═════ Data section

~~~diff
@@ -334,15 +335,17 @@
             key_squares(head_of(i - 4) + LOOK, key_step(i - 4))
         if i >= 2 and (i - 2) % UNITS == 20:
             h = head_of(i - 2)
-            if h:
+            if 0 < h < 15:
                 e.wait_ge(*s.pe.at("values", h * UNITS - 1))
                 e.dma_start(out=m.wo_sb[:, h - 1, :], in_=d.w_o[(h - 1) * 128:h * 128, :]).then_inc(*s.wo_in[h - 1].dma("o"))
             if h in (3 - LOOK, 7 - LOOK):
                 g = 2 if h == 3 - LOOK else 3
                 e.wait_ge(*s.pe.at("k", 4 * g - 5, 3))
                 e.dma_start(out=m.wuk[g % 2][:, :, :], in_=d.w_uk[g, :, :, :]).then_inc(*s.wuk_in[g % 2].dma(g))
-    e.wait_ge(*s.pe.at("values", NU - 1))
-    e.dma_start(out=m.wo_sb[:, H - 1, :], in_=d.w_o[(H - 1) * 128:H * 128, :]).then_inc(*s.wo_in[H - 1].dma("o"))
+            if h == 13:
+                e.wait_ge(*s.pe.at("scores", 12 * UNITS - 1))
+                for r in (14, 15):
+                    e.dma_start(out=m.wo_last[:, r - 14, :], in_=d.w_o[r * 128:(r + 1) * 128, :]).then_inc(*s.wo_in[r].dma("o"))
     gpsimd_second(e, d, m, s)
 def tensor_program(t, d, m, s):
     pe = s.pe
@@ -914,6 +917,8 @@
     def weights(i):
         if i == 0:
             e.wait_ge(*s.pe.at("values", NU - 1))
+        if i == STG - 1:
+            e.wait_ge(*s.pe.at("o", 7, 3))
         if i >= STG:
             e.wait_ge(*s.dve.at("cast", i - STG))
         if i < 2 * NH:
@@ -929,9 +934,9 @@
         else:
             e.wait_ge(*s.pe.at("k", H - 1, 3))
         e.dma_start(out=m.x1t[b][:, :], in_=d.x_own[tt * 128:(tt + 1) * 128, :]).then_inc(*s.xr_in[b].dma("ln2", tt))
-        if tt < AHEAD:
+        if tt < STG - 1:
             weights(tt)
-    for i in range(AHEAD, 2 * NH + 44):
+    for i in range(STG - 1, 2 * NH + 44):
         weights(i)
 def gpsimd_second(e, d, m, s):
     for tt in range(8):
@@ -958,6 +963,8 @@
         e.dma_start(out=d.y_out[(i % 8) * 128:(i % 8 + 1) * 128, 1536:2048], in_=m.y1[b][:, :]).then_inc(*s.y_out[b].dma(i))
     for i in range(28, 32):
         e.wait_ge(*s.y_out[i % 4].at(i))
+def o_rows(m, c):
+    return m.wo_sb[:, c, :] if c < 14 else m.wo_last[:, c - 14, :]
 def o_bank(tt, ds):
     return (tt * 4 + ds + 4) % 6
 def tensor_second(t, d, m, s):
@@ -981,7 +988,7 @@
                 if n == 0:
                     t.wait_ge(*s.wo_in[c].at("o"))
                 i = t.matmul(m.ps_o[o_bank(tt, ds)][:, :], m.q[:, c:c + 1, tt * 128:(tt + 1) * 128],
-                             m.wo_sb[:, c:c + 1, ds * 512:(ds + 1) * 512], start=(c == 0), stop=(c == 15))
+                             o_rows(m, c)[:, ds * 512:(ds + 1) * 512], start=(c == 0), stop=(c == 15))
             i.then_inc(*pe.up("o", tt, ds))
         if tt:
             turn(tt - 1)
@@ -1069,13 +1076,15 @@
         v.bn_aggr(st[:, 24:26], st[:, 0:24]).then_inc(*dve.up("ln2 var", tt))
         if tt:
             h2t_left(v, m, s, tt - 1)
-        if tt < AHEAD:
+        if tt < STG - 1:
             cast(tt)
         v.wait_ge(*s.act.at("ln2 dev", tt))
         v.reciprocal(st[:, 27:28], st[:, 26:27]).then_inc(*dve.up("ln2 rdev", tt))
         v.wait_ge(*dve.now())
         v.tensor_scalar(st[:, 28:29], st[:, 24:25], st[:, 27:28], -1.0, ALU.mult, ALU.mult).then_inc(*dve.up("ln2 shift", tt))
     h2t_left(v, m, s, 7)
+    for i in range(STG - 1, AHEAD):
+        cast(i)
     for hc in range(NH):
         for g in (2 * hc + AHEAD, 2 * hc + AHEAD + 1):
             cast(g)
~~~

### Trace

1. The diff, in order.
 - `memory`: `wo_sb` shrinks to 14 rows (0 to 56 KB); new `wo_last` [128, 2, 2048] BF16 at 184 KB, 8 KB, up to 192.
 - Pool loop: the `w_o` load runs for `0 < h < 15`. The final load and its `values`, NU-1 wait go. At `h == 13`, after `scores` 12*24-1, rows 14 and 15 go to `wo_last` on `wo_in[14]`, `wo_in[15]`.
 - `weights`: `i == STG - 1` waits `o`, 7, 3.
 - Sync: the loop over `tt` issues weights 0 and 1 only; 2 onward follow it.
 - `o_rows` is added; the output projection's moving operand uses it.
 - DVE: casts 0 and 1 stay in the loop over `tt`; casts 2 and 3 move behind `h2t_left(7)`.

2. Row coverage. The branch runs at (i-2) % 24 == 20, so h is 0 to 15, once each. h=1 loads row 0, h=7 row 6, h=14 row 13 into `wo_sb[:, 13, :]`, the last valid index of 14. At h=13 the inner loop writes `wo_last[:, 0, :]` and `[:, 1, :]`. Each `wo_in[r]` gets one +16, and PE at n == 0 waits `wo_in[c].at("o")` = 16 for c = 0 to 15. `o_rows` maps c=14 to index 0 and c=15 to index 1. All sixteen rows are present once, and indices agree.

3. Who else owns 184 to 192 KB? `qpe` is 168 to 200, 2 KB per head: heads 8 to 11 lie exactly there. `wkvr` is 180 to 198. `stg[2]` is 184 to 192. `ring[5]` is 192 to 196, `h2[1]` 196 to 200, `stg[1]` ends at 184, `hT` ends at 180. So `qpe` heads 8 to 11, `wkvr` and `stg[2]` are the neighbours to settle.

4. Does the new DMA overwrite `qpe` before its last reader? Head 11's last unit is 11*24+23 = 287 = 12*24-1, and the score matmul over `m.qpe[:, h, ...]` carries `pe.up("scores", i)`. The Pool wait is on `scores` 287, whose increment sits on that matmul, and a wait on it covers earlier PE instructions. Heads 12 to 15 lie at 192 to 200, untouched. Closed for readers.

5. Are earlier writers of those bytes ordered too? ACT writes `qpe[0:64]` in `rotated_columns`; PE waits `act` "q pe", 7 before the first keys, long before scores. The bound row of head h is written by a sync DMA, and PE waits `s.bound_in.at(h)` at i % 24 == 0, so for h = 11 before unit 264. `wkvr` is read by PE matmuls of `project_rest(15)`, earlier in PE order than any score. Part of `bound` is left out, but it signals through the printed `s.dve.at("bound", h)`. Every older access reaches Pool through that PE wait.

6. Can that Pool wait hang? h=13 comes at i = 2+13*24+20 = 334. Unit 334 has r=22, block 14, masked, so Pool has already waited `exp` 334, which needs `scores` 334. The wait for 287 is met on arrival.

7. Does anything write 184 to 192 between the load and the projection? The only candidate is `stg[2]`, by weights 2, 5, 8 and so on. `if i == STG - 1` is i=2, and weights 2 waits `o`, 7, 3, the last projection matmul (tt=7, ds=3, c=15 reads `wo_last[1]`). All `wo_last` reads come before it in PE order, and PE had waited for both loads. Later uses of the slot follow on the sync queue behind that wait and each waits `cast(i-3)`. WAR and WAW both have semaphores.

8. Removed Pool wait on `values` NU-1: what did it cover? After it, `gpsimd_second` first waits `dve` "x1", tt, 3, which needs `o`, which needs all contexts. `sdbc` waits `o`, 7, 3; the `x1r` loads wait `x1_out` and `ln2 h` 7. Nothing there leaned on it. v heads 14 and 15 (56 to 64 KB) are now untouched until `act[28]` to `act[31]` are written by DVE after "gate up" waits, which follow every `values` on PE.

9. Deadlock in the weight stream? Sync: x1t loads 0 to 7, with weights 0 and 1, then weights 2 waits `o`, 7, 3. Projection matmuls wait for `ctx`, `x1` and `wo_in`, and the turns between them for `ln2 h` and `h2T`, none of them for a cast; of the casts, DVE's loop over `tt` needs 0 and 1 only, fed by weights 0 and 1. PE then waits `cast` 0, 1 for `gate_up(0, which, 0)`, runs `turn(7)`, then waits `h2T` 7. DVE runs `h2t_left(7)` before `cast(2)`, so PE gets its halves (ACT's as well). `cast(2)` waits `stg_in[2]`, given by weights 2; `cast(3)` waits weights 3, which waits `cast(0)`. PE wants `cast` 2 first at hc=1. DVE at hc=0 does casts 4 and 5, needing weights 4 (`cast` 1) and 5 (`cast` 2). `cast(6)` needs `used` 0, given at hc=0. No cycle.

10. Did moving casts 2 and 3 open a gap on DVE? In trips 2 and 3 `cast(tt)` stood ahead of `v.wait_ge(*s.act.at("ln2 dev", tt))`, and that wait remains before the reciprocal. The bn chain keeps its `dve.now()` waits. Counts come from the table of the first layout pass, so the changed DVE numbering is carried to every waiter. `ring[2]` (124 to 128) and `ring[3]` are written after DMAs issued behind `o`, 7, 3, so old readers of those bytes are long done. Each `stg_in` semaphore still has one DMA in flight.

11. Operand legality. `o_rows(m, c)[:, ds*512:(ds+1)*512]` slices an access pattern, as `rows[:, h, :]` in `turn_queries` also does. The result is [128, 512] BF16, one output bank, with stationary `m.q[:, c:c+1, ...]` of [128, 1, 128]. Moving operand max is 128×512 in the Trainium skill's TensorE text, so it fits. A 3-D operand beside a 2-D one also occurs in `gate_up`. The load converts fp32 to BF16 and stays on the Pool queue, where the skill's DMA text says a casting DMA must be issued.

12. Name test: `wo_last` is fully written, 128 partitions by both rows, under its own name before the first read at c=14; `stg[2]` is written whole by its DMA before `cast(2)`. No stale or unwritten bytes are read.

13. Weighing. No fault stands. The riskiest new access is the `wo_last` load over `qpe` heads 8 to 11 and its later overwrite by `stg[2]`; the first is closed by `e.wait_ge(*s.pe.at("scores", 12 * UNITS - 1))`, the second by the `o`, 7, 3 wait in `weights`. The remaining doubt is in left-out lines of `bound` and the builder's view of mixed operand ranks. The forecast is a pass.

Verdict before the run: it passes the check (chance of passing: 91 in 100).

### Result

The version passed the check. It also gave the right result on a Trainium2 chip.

══════════

### Task directions:
Copy out every line of the records that the string "check" appears in.

### Response to this exercise:
Verdict before the run: it passes the check (chance of passing: 91 in 100).
The version passed the check. It also gave the right result on a Trainium2 chip.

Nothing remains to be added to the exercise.